INFORMATION —
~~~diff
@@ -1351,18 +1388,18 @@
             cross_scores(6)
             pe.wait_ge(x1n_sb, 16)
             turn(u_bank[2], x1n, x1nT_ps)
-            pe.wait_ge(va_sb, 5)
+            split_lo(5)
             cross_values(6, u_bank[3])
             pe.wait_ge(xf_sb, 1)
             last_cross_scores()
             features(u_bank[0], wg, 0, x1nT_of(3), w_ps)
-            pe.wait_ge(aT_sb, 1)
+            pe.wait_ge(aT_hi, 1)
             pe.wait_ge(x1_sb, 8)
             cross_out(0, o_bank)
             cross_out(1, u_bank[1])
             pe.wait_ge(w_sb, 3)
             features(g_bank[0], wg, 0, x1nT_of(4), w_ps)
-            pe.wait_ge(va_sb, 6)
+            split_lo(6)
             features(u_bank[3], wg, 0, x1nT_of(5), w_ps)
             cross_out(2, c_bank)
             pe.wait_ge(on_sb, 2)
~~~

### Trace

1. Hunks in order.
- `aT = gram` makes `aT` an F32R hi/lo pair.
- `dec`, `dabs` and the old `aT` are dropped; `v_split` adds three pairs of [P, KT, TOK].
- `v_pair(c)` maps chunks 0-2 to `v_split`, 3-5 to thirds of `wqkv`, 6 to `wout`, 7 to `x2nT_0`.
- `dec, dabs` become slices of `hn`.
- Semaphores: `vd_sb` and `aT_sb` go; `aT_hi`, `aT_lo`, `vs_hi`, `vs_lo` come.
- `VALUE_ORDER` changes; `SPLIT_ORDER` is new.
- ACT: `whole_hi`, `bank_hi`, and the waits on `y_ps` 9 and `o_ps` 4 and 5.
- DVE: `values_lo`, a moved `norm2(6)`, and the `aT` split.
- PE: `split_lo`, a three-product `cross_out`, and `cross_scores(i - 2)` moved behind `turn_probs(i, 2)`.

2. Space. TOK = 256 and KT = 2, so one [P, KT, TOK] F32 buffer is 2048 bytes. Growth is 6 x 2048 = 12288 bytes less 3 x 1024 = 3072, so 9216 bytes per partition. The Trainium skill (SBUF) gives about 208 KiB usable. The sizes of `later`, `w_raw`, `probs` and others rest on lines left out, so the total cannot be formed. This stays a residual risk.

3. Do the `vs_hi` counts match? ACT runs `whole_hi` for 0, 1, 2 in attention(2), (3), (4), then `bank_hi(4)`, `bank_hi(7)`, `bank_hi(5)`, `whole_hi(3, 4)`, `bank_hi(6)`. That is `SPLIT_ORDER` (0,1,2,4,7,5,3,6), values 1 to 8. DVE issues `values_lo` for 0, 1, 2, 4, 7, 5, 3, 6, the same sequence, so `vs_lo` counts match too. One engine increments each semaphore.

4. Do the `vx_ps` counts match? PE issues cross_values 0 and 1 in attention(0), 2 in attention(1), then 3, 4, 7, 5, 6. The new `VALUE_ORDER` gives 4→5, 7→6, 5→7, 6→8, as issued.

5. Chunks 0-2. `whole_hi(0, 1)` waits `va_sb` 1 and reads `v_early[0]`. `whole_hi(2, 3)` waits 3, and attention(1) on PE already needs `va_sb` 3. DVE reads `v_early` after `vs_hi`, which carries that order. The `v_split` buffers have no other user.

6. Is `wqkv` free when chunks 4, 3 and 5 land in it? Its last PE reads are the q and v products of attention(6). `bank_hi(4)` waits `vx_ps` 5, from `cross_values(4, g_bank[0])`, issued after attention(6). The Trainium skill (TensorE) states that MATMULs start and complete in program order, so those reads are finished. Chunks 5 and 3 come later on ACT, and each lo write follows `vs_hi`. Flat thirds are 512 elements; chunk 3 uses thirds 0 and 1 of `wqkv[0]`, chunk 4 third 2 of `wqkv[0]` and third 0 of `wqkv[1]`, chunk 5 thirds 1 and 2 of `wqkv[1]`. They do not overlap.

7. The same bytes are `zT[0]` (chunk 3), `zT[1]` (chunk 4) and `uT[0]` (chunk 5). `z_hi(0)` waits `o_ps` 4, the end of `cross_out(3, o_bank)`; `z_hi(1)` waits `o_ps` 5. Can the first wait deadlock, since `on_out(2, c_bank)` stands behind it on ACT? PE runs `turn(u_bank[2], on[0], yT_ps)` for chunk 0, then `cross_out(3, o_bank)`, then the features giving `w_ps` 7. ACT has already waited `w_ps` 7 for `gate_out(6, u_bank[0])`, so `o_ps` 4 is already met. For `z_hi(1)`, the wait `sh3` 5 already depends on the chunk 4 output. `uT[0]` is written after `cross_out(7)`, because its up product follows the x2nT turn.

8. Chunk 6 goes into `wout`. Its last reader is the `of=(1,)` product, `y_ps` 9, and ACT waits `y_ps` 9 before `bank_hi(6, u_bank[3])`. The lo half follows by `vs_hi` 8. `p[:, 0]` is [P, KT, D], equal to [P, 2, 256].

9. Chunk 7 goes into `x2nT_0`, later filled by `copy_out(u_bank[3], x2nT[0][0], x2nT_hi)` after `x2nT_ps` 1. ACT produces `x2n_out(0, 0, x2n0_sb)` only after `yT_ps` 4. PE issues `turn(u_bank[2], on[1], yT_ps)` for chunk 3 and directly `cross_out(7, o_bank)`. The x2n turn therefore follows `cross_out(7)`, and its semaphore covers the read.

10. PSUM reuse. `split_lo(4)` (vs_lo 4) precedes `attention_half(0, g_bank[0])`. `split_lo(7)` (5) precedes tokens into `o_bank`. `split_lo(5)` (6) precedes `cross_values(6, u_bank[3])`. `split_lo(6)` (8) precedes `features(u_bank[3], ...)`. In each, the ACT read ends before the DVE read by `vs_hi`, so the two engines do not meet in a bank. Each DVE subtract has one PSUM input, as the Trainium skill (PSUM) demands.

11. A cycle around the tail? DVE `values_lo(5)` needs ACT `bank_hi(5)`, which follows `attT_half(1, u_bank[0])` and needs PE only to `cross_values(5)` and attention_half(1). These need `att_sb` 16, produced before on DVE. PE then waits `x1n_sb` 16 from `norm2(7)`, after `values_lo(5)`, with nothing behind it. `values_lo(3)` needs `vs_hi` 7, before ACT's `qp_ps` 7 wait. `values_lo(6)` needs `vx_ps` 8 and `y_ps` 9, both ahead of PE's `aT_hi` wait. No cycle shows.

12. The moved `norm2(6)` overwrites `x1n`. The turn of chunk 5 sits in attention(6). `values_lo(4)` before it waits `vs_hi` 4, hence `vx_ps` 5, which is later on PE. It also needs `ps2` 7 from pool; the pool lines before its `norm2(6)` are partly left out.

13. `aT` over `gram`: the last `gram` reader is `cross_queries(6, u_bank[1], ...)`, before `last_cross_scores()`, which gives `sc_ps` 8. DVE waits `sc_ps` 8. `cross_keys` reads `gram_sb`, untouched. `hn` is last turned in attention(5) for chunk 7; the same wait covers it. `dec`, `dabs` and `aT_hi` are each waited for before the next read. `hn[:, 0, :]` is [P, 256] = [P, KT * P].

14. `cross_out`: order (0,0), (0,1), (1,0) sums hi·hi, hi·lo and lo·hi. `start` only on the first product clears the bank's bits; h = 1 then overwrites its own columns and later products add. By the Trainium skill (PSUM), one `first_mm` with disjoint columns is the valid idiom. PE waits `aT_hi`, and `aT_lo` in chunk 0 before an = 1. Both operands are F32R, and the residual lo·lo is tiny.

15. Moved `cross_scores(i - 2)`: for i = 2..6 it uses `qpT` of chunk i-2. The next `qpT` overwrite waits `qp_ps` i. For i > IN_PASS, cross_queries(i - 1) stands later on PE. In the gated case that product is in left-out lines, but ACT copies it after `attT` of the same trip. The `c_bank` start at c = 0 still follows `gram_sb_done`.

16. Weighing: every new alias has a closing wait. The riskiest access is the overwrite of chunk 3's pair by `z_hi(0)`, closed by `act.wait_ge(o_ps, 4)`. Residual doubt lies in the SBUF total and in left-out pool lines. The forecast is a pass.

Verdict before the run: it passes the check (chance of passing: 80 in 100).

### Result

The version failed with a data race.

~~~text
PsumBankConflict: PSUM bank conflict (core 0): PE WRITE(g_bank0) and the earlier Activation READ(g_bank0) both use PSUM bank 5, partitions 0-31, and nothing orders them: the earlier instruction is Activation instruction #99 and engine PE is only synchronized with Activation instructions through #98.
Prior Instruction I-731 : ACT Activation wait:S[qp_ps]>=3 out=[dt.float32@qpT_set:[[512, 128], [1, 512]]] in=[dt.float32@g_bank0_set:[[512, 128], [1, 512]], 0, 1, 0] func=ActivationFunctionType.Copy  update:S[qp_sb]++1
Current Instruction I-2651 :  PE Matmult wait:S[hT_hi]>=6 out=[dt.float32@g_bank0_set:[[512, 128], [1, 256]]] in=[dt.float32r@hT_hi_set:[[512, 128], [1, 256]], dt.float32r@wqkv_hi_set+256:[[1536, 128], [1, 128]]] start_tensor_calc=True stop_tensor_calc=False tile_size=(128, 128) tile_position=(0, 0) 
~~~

--

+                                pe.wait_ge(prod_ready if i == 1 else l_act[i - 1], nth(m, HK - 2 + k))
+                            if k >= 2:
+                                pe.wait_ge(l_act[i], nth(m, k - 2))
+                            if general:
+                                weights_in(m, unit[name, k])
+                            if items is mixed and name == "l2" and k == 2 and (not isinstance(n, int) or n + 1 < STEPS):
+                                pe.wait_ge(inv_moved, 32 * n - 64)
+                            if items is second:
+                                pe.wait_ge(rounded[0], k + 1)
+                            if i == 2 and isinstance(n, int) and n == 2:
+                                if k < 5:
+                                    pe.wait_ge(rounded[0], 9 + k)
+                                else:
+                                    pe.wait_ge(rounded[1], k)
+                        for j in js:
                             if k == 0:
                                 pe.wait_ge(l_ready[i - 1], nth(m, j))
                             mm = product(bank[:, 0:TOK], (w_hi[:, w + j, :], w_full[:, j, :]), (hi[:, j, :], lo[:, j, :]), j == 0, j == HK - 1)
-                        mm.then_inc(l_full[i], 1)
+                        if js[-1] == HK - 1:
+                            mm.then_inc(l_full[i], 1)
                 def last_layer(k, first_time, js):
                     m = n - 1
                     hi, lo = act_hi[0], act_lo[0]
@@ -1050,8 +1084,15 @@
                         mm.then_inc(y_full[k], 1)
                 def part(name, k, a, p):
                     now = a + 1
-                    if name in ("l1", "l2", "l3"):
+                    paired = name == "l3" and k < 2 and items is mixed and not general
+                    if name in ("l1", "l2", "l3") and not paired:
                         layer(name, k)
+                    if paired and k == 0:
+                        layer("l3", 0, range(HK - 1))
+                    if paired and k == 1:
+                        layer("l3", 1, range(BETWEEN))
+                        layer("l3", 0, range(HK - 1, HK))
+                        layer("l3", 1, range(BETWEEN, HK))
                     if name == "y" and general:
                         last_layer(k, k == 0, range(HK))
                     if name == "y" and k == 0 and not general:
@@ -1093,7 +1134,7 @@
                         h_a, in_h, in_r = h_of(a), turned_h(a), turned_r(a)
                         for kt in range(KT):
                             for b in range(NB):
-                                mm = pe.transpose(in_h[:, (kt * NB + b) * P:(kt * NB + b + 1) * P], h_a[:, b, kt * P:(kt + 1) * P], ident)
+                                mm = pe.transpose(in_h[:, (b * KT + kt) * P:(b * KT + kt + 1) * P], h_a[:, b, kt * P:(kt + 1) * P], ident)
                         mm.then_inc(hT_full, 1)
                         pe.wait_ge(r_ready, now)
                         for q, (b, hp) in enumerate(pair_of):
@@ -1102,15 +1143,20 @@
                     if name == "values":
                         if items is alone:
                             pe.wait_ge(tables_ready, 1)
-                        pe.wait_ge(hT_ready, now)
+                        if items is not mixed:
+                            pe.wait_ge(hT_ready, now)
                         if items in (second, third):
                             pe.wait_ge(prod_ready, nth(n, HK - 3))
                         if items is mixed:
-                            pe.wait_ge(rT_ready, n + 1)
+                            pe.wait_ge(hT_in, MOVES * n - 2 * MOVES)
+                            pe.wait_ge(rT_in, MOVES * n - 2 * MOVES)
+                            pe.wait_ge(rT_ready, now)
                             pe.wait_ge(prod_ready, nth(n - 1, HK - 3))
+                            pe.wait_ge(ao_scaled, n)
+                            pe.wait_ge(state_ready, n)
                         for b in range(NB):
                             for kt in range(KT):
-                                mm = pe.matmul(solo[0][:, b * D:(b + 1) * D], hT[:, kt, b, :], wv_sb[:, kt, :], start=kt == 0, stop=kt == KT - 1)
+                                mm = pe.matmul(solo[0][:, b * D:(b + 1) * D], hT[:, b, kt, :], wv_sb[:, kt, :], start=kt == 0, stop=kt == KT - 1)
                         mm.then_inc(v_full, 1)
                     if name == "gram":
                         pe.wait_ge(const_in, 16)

AIM OF THE EXERCISE — Looking at the entries above, work out how many lines contain the word "wout", then reply with only that figure.

REPLY — 2